El 31 de marzo de 2012 los tuareg tomaron Tombuctú. La milenaria ciudad del norte de Mali apenas opuso resistencia. Igual que Gao, otro de los principales enclaves del país africano. El avance de las fuerzas rebeldes venía gestándose entre el malestar hacia el Estado central y el independentismo que ansiaban los tuaregs del MNLA. Pero con los rebeldes llegaron los islamistas, infiltrados en sus filas. Y con ellos la sharia, la ley islámica. Y el terror. Amputaciones, violaciones, ejecuciones.
Y el silencio. Las radios callaron. Toda emisora fue invitada a apagar su voz. "No queremos la música de Satán", dijeron. La voz anónima del yihadista que lo ordena suena en They will have to kill us first, el documental de Johanna Schwartz que estrena en España el Festival Beefeater In-Edit.
Sin miedo
Los cantantes, los artistas, los músicos no tenían opción: o colgaban sus instrumentos y se sometían o, probablemente, morirían. Algunos dudaban siquiera de tener esa elección. Muchos emprendieron el mismo camino que miles de refugiados: bien cruzaron la frontera con Mauritania, al Oeste, bien con Burkina Faso, al Este, para acabar en campos de refugiados. Otros recogieron lo que pudieron y se fueron al sur, a Bamako.

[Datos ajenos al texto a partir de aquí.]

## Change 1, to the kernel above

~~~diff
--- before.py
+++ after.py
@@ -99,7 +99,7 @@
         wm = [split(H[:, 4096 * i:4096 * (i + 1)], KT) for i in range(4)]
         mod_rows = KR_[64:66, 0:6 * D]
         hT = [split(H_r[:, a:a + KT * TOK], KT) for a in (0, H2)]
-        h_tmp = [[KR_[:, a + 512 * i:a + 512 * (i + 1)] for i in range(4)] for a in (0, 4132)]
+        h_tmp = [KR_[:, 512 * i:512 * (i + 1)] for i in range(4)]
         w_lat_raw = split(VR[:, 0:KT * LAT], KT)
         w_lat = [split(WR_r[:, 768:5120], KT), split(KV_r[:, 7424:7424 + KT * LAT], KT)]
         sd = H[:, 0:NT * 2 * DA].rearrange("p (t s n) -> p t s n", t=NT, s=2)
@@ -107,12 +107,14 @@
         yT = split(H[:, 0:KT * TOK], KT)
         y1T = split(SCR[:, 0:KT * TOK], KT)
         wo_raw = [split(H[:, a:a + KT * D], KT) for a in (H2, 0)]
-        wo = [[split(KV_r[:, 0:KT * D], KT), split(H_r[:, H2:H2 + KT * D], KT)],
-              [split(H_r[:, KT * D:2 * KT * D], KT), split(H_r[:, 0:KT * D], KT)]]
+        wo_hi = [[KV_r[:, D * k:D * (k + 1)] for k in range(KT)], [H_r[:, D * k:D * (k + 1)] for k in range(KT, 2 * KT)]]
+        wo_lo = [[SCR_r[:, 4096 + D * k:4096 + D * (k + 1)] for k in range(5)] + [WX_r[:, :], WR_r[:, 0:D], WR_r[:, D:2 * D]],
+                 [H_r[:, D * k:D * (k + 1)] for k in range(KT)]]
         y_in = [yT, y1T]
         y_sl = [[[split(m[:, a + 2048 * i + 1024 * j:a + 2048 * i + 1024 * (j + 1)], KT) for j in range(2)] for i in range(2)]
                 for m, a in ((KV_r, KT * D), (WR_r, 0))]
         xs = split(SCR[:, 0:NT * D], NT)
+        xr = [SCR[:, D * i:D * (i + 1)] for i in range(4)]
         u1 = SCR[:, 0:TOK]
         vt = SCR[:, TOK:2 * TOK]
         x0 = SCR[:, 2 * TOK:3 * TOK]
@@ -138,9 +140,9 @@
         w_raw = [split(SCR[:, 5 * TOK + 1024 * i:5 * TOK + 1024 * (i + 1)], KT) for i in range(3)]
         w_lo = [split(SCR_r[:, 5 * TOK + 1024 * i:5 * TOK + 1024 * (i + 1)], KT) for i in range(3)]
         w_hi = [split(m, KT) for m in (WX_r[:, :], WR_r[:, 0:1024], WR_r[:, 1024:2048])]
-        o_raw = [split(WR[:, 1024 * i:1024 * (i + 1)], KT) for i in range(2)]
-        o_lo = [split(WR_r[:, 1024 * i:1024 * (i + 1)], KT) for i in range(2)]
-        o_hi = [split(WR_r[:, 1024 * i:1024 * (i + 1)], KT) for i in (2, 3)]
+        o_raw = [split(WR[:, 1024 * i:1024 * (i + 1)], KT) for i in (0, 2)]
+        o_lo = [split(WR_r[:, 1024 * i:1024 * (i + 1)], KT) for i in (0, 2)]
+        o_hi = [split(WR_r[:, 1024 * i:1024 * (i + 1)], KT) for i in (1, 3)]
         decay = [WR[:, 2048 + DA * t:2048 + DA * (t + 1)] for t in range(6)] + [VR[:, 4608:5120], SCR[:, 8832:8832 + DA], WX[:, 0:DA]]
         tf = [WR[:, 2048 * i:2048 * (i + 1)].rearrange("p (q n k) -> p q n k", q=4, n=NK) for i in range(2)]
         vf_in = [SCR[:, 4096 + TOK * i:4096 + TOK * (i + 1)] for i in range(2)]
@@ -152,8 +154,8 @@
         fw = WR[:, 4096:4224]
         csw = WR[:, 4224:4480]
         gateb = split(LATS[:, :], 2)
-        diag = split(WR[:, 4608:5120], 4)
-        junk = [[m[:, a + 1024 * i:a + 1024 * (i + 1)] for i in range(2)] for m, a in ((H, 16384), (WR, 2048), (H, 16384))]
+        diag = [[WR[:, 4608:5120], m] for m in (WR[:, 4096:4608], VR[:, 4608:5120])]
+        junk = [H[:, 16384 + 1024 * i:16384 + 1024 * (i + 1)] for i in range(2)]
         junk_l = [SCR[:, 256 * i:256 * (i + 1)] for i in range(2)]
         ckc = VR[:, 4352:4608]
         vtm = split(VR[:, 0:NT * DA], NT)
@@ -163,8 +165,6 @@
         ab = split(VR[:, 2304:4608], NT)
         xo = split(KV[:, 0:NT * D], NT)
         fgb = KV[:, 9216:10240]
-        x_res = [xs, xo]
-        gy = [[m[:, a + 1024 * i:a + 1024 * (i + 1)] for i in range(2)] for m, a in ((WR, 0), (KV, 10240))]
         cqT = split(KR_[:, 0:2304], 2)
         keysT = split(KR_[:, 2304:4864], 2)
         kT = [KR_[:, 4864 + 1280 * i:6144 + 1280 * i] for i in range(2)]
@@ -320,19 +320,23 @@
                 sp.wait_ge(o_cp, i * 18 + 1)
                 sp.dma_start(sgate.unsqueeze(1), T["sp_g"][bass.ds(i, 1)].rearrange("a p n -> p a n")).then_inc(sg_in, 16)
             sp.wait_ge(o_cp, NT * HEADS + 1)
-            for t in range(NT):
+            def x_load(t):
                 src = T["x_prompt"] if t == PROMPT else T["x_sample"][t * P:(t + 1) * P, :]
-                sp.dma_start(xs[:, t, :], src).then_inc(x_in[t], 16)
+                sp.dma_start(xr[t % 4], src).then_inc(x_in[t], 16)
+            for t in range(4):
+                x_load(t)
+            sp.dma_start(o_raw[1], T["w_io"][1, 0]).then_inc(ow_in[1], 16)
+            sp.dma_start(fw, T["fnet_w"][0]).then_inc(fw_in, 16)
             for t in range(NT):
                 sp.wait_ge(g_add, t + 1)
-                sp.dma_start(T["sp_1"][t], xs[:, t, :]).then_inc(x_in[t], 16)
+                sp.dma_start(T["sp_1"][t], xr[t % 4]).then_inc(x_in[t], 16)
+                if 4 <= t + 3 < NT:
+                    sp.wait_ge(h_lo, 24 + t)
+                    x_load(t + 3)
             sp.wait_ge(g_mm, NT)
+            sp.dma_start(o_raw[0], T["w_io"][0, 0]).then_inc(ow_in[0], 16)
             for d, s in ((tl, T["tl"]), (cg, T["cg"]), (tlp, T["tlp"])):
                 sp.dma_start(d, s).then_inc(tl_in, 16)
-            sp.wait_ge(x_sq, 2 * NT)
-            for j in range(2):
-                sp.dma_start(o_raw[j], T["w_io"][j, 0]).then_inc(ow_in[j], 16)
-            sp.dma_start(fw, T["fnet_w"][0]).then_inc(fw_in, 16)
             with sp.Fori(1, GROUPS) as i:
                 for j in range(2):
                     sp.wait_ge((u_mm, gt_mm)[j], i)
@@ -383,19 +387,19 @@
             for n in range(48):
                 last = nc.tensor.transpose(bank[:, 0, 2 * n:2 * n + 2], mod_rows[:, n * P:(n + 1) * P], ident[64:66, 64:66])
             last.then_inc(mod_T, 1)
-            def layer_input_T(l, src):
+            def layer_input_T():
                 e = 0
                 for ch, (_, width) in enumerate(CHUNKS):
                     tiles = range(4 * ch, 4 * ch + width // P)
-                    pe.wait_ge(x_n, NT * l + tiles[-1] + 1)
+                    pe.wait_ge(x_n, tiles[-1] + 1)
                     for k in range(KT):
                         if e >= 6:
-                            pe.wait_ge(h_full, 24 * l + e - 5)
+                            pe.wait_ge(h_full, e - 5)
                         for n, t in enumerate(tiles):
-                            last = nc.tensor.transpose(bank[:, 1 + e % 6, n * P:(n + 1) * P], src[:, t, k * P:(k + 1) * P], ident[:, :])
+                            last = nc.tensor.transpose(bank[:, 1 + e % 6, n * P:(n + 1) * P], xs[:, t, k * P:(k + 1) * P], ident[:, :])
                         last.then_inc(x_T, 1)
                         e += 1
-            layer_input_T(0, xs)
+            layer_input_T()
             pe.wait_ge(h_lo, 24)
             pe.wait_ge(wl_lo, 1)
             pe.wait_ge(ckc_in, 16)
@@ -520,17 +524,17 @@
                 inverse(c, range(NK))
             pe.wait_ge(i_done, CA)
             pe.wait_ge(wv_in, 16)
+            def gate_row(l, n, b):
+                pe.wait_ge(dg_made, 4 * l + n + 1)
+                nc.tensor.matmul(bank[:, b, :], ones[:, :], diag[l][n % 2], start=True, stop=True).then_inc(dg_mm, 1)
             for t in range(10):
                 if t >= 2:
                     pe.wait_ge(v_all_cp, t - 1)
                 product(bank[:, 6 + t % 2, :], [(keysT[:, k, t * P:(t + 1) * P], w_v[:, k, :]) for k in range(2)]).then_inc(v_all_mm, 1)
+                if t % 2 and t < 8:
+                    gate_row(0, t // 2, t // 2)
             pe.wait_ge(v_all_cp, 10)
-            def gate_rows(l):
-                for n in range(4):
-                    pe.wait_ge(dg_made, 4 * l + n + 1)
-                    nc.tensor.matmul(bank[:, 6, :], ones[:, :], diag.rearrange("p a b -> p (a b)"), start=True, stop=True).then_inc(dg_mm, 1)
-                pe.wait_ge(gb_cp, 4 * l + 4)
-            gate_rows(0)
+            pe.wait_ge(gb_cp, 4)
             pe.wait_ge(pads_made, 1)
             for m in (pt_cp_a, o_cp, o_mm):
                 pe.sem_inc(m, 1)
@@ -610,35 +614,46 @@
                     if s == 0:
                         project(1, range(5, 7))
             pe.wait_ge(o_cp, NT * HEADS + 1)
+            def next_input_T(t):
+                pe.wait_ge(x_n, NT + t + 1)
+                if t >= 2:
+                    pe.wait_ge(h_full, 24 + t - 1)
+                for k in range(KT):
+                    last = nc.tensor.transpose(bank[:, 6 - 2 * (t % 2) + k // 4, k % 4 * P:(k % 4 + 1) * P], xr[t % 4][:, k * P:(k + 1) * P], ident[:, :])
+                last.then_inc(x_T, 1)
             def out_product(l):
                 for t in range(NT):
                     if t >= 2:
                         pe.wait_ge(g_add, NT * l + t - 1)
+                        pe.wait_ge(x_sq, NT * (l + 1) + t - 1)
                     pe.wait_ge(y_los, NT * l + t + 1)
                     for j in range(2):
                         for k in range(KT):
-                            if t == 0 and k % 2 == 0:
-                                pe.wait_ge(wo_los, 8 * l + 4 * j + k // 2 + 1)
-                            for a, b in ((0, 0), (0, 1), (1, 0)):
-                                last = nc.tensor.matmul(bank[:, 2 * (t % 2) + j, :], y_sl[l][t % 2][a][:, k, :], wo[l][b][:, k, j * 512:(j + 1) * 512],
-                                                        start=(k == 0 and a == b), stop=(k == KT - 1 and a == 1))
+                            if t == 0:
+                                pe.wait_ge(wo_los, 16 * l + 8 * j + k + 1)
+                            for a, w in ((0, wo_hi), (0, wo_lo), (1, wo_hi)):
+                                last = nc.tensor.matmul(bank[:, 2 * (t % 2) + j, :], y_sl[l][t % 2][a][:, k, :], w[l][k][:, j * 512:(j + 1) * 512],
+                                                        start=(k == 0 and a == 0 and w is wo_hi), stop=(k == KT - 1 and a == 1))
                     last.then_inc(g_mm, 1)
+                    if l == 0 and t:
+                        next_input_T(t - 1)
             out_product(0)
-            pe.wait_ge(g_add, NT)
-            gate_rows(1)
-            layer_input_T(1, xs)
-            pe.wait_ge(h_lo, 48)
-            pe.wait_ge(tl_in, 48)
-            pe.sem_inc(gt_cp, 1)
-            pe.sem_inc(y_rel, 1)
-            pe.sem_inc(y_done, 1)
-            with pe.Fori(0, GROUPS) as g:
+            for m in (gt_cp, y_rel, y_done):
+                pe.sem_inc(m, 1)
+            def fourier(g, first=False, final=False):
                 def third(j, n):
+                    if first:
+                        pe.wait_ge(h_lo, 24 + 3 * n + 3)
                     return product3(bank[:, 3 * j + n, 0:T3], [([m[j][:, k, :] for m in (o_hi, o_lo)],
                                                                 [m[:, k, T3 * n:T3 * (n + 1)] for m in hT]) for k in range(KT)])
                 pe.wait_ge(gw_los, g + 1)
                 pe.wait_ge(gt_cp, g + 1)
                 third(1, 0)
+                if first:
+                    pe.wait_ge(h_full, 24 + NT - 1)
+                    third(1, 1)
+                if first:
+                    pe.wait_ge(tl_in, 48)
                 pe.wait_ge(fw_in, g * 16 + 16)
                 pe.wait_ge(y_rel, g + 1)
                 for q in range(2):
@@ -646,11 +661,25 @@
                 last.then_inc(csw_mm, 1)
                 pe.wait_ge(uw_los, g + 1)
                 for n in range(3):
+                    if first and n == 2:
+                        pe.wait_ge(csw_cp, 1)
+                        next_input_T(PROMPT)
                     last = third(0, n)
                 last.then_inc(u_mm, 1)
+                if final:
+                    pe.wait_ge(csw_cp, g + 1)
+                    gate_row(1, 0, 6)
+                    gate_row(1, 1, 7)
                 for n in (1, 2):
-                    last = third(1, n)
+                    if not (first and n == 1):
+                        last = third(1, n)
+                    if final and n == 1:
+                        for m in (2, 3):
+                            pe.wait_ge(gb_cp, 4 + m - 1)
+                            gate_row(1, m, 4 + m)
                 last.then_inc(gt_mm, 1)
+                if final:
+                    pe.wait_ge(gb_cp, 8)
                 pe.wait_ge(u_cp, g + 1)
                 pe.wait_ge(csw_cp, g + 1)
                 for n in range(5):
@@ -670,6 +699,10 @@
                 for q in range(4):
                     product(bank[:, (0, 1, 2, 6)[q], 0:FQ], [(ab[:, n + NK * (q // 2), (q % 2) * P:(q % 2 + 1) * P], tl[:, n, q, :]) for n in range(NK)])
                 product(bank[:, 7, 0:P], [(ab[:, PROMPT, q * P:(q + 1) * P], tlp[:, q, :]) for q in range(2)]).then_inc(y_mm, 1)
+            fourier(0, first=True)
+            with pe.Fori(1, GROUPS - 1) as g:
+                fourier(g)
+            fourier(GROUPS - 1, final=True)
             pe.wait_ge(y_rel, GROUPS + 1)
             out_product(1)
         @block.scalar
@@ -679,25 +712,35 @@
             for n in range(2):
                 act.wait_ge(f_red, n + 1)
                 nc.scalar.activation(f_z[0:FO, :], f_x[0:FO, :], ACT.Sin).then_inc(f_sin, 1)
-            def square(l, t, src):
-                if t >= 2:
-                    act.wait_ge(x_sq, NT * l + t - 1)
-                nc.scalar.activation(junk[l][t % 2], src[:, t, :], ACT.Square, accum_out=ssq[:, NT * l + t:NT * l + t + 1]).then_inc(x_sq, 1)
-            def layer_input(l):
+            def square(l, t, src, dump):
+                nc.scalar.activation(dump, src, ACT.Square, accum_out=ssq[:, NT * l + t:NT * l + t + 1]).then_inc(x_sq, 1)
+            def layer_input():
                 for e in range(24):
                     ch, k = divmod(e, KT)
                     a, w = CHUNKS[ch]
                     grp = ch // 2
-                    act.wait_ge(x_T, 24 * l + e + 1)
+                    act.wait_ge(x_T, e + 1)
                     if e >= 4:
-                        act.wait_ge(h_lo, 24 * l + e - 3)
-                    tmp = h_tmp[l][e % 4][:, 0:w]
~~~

Un puñado de ellos formaron los Songhoy Blues. Un grupazo que mezcla la música de raíz de Mali con el blues y el folk. Son sólo unos chavales, algunos aún van a la escuela. “Hemos venido a Bamako y hemos decidido empezar a crer algo para aliviar el dolor”, explica Oumar. “Ya no podemos seguir teniendo miedo. Tenemos que resistir. Y nuestra forma de hacerlo es con nuestros instrumentos”.
Suenan tan poderosos juntos, desde la sencillez de la ausencia de presunción, que Occidente se fijó en ellos. El filme de Schwartz narra cómo Brian Eno, Nick Zimmer, el guitarrista de The Yeah Yeah Yeahs, y Damon Albarn, cantante del Blur, se interesaron por ellos y les propusieron grabar un tema para un disco conjunto de música de África.
Campos de refugiados
Pero la historia de verdad es la de la resistencia. Si los yihadistas siguieran avanzando, los chicos del grupo estarían sentenciados. Como Disco, una cantante tradicional a la que entrevista el documental: “Si me cogen un día, quizá me corten la lengua”. Pero ella necesita su arte. “Todo lo que necesito es la música. Si no puedo cantar, ya no quiero existir”. Por eso siguue cantando, aunque sea para ayudar a las mujeres refugiadas en Saag-Nioniogo, justo al otro lado de la frontera con Burkina Faso.
Khaira Arby, otra conocida cantante local, es otro de los rostros de esta historia de resistencia: “Prohibir la música en Mali, o en el mundo, es como dejar a la gente sin oxígeno”, dice. “Lo único que quiero es actuar en Tombuctú, mi hogar”.
Aunque crítico, el documental no es complaciente: también critica la mano dura del ejército, que en su afán por combatir a los islamistas no hace distingos entre la población. Así, escuchamos a Moussa. Él también era músico y tuvo que colgar la guitarra, pero dice vivir a gusta con la 'sharia' y culpa al ejército de sus males.
Garba, Oumar, Nathaneel y el resto de los Songhoy Blues tienen otra forma de verlo. En un país con el 98% de musulmanes -ellos mismos lo son- denuncian la hipocresía y las falacias de los islamistas. Tráfico y consumo de drogas, alcohol… Una mafia realmente que niega la posibilidad de cualquier objeto moderno en la vida, pero que llevan Kalashnikovs y viajan en jeeps.